Below is the command to build the SBWT for input data example_data/coli3.fna provided in this repository, with k = 30. The index is written to the file index.sbwt.
./build/bin/sbwt build -i example_data/coli3.fna -o index.sbwt -k 30
This builds the default variant, which is the plain matrix SBWT. Other variant can be specified with the --variant option.
The list of all command line options and parameters is below:
Construct an SBWT variant.
Usage:
build [OPTION...]
-i, --in-file arg The input sequences as a FASTA or FASTQ
file, possibly gzipped. If the file
extension is .txt, the file is interpreted
as a list of input files, one file on each
line. All input files must be in the same
format.
-o, --out-file arg Output file for the constructed index.
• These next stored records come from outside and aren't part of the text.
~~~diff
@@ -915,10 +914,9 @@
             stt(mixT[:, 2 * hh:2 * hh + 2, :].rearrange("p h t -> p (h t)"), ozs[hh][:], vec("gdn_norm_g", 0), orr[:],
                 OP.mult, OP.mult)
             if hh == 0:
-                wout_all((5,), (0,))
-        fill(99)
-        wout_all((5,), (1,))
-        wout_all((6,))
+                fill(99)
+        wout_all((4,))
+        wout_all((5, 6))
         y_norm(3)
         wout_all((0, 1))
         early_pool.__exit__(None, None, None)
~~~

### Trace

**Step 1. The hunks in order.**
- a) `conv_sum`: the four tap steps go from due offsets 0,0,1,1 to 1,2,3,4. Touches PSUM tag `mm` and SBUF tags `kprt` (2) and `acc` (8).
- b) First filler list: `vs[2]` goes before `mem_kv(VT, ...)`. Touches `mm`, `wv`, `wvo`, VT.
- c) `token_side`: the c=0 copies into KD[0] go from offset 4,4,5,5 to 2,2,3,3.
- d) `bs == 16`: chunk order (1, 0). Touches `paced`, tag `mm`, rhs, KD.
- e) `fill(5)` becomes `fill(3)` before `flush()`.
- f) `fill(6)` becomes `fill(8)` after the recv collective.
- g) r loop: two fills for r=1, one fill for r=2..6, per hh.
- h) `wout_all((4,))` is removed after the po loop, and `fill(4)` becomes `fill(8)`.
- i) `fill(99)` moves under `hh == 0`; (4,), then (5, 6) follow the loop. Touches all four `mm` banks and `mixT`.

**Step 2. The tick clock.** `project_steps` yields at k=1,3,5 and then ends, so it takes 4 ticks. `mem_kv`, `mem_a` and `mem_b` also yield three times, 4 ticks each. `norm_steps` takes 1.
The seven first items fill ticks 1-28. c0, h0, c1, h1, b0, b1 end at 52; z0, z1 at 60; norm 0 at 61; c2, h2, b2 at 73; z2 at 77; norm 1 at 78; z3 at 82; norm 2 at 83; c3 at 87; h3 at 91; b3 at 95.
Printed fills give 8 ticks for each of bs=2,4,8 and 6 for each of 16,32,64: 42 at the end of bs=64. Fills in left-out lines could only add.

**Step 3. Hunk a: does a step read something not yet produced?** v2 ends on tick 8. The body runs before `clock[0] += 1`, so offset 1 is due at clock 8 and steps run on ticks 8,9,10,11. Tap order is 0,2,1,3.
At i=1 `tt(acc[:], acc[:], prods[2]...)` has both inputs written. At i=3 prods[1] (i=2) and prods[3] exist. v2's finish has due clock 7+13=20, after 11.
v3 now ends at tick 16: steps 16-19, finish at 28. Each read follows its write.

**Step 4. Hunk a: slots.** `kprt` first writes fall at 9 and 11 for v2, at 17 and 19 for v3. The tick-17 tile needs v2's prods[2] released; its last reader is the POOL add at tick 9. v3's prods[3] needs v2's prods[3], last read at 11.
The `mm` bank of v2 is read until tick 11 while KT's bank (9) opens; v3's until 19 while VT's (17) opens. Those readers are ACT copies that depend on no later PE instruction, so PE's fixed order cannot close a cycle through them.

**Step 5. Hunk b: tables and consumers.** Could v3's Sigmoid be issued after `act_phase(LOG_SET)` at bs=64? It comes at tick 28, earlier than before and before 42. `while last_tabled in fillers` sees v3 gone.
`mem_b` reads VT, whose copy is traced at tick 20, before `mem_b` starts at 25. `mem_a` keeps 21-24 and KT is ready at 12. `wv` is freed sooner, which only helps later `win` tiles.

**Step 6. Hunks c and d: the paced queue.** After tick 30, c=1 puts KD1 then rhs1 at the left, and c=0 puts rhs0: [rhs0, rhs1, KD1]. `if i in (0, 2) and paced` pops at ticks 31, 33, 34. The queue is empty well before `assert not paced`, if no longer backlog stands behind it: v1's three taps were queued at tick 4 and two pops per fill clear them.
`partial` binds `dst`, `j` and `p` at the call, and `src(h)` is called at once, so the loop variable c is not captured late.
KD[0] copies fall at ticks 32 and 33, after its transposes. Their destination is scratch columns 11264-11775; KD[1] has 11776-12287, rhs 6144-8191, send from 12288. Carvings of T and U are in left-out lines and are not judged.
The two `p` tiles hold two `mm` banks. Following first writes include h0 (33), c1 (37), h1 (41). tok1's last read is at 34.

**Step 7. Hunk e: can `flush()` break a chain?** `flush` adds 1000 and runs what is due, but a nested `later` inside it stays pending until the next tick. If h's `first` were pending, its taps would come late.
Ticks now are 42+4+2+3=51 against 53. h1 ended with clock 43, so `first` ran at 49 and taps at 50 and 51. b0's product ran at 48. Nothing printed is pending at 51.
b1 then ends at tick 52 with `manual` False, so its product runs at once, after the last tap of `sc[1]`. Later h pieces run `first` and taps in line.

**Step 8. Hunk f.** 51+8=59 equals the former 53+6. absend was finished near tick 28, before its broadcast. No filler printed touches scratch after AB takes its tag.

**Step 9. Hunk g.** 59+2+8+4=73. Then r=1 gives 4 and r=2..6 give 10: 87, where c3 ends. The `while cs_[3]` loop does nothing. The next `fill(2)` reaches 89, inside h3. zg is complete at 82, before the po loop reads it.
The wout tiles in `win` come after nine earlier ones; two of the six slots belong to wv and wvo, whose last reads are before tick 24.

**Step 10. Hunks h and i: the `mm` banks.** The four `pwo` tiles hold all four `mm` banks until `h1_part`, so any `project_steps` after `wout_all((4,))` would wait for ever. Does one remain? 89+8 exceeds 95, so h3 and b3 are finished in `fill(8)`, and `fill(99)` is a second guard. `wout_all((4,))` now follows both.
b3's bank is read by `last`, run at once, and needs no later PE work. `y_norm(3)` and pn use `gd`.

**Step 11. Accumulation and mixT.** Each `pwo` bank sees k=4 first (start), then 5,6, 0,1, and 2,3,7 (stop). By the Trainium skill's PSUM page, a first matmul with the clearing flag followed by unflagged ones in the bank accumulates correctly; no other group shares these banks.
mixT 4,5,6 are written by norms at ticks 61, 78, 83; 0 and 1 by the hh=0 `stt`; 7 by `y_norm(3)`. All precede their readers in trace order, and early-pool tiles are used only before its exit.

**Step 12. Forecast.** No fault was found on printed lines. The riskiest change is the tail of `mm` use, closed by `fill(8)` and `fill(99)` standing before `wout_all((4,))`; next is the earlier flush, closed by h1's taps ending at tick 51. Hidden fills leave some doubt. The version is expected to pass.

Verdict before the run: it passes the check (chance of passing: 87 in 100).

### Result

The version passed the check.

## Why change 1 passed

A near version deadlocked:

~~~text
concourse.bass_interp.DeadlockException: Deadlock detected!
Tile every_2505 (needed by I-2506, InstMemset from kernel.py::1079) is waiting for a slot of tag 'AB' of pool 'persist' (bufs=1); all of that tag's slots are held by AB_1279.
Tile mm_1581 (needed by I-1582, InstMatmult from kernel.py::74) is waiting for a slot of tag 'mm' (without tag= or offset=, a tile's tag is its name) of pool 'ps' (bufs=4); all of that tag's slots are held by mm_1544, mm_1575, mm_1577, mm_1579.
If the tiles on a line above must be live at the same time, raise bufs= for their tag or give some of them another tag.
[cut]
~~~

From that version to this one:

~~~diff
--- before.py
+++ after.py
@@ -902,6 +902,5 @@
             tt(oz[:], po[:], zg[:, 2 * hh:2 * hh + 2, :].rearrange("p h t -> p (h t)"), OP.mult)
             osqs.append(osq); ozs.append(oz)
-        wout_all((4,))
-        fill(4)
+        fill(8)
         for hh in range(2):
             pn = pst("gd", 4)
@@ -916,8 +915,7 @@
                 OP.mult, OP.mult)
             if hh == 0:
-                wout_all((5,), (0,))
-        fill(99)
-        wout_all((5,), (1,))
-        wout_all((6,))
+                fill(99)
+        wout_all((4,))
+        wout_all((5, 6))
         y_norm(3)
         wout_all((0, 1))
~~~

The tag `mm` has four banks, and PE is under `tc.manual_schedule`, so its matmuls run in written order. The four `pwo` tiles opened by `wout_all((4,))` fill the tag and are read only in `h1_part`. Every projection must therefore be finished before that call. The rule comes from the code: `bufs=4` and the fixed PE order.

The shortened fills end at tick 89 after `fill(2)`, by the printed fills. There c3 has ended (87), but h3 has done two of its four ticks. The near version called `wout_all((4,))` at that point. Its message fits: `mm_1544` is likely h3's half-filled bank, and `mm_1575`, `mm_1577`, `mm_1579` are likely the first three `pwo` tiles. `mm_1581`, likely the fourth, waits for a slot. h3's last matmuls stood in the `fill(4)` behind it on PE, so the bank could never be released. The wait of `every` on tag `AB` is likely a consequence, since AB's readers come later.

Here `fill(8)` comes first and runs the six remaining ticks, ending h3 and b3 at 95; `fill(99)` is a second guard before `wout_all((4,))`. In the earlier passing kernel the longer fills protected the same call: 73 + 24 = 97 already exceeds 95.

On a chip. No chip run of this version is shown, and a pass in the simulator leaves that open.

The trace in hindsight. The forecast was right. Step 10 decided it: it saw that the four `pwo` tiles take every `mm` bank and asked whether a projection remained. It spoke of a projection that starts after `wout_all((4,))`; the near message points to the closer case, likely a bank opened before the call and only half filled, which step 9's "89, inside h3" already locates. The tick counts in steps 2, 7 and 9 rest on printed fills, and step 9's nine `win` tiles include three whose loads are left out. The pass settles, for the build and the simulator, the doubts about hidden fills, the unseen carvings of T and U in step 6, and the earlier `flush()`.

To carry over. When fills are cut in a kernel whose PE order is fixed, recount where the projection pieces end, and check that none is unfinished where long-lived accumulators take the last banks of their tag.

-k, --kmer-length arg The k-mer length.
--variant arg The SBWT variant to build. Available
variants: plain-matrix rrr-matrix
mef-matrix plain-split rrr-split mef-split
plain-concat mef-concat plain-subsetwt
rrr-subsetwt (default: plain-matrix)
--add-reverse-complements
Also add the reverse complement of every
k-mer to the index. Warning: this creates a
temporary reverse-complemented duplicate of
each input file before construction. Make
sure that the directory at --temp-dir can
handle this amount of data. If the input is
gzipped, the duplicate will also be
compressed, which might take a while.
--no-streaming-support Save space by not building the streaming
query support bit vector. This leads to
slower queries.
-t, --n-threads arg Number of parallel threads. (default: 1)
-a, --min-abundance arg Discard all k-mers occurring fewer than
this many times. By default we keep all
k-mers. Note that we consider a k-mer
distinct from its reverse complement.
(default: 1)
-b, --max-abundance arg Discard all k-mers occurring more than this
many times. (default: 1000000000)
-m, --ram-gigas arg RAM budget in gigabytes (not strictly
enforced). Must be at least 2. (default: 2)
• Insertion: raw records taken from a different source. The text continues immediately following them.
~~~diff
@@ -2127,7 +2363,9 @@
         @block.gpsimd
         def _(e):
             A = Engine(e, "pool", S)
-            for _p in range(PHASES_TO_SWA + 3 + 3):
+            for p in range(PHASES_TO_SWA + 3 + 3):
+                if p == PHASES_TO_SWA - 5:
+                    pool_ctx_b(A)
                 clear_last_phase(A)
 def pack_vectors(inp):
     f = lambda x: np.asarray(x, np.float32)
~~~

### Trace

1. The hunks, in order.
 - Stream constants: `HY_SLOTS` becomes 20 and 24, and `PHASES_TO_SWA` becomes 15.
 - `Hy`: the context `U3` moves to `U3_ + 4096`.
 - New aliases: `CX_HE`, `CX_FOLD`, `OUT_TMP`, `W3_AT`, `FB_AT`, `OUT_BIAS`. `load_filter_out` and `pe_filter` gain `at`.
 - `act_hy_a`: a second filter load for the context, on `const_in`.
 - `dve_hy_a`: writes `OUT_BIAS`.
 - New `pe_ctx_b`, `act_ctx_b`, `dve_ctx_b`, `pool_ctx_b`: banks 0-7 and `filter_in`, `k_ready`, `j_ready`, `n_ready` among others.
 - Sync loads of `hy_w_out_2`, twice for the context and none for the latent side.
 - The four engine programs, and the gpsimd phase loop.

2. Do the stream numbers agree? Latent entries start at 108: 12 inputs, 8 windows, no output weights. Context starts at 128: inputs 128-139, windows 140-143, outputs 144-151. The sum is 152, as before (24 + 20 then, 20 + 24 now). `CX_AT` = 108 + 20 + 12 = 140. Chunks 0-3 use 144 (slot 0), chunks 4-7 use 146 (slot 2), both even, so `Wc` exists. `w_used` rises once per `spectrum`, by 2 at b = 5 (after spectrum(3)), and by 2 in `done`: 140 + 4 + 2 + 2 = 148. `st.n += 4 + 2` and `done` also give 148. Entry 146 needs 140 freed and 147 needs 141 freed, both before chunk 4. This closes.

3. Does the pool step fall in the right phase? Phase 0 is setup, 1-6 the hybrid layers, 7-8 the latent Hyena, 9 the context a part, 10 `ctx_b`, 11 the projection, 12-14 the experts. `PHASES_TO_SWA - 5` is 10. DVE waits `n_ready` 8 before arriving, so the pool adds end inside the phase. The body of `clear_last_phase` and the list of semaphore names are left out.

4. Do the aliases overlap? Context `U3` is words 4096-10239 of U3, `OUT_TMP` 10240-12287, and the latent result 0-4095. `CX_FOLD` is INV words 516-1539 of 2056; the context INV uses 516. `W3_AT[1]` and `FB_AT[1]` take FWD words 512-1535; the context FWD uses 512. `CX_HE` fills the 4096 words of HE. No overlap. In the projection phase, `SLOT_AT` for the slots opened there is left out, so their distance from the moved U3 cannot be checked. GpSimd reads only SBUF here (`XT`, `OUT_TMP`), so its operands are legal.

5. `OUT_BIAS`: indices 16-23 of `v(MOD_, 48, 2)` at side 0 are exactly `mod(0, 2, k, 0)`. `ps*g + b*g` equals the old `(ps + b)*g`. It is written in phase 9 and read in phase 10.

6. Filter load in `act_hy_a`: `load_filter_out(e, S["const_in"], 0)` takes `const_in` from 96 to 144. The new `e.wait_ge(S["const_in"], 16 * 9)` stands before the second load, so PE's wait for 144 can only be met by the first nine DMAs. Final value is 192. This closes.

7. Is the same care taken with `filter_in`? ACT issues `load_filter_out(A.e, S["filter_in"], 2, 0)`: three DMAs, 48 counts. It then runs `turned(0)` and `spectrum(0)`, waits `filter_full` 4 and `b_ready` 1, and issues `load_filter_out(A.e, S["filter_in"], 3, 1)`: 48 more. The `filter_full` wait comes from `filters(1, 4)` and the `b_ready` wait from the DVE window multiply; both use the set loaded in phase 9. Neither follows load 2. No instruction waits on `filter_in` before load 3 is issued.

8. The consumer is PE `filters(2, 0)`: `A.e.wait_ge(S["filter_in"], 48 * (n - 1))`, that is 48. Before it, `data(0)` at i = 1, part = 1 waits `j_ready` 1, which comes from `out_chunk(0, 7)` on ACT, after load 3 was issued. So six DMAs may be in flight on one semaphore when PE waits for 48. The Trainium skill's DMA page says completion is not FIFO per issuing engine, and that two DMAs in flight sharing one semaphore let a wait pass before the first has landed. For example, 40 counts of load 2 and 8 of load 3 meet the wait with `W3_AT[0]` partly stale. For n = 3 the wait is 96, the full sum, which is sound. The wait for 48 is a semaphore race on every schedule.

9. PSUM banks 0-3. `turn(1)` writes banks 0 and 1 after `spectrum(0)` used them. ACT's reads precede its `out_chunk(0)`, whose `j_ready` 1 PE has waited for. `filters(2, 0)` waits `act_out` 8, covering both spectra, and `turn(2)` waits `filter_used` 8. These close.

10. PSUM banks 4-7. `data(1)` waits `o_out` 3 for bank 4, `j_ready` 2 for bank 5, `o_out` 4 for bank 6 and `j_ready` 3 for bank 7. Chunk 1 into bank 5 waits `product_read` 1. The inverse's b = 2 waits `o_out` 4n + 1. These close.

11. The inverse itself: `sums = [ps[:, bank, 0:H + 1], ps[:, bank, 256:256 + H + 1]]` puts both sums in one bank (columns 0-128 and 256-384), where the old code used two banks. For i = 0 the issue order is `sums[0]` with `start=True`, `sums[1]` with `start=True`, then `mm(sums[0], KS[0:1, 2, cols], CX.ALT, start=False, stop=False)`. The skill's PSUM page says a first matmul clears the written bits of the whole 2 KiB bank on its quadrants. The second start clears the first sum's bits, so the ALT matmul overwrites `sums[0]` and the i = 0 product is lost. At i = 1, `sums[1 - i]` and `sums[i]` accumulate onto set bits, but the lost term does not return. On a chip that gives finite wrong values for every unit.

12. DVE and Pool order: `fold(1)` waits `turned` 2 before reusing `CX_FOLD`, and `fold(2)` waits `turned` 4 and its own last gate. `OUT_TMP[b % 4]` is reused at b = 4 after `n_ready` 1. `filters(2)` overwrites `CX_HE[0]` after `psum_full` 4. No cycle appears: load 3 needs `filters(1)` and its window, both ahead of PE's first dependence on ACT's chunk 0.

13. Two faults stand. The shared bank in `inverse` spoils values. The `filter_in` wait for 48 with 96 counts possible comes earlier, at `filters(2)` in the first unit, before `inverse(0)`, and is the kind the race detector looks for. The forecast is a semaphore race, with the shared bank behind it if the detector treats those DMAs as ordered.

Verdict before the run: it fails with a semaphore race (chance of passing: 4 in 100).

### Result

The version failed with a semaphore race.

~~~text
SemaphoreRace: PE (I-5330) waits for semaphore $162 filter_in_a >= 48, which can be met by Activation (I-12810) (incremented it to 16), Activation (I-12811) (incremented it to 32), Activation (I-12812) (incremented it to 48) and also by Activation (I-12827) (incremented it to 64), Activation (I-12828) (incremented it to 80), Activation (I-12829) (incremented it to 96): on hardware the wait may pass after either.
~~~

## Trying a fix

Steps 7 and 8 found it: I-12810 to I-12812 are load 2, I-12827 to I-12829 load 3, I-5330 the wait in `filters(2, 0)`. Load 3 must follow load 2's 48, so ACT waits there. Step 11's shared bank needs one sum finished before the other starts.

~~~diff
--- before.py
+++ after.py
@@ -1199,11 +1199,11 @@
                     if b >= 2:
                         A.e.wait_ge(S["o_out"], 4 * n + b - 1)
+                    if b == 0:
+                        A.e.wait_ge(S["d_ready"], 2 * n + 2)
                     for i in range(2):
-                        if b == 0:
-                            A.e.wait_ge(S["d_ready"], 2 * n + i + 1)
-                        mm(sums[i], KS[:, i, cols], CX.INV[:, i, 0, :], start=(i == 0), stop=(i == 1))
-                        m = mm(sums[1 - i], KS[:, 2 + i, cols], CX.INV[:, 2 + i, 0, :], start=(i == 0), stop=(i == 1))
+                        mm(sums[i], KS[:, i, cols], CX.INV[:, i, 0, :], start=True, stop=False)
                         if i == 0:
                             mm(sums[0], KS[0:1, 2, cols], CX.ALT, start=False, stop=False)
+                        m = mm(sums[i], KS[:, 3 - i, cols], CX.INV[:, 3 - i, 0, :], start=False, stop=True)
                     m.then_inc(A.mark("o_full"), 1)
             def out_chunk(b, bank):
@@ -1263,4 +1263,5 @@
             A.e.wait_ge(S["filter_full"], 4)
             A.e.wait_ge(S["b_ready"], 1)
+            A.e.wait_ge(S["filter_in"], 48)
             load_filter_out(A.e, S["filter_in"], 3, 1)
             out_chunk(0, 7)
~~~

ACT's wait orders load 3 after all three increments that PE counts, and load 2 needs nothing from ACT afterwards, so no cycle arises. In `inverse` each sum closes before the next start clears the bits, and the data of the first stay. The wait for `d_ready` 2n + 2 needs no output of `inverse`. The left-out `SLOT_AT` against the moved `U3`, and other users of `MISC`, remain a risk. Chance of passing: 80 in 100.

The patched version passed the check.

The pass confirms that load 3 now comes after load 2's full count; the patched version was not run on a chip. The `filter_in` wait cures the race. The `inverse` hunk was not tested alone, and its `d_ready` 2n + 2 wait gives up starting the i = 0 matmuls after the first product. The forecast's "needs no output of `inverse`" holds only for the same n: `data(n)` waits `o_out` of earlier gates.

-d, --temp-dir arg Location for temporary files. (default: .)
-h, --help Print usage
To query for existence of all k-mers in an index for all sequences in a fastq-file, run the following command:
./build/bin/sbwt search -i index.sbwt -q example_data/queries.fastq -o out.txt
This prints for each query of length n in the input a line containing n-k+1 space-separated integers, which are the ranks of the columns representing the k-mer in the index. If the k-mer is not found, -1 is printed. If the index was built streaming support (which is the default), the faster streaming query algorithm is automatically used. The full options are:
Query all k-mers of all input reads.
Usage:
search [OPTION...]
-o, --out-file arg Output filename.
-i, --index-file arg Index input file.
-q, --query-file arg The query in FASTA or FASTQ format, possibly
gzipped. Multi-line FASTQ is not supported. If the
file extension is .txt, this is interpreted as a
list of query files, one per line. In this case,
--out-file is also interpreted as a list of output
files in the same manner, one line for each input
file.
-z, --gzip-output Writes output in gzipped form. This can shrink the
output files by an order of magnitude.
-h, --help Print usage
git submodule init
git submodule update
# Build googletest
cd googletest
mkdir build
cd build
cmake ..
make
# Build SBWT
cd ../../build
cmake .. -DCMAKE_BUILD_TYPE=Debug -DBUILD_TESTS=1 -DMAX_KMER_LENGTH=32
make
This will build the executable ./build/bin/sbwt_tests. Make sure to run the test executable from the root of the repository, or otherwise it will not find the example data in ./example_data.
The command-line parsing and the gzip support are implemented using cxxopts and zstr respectively.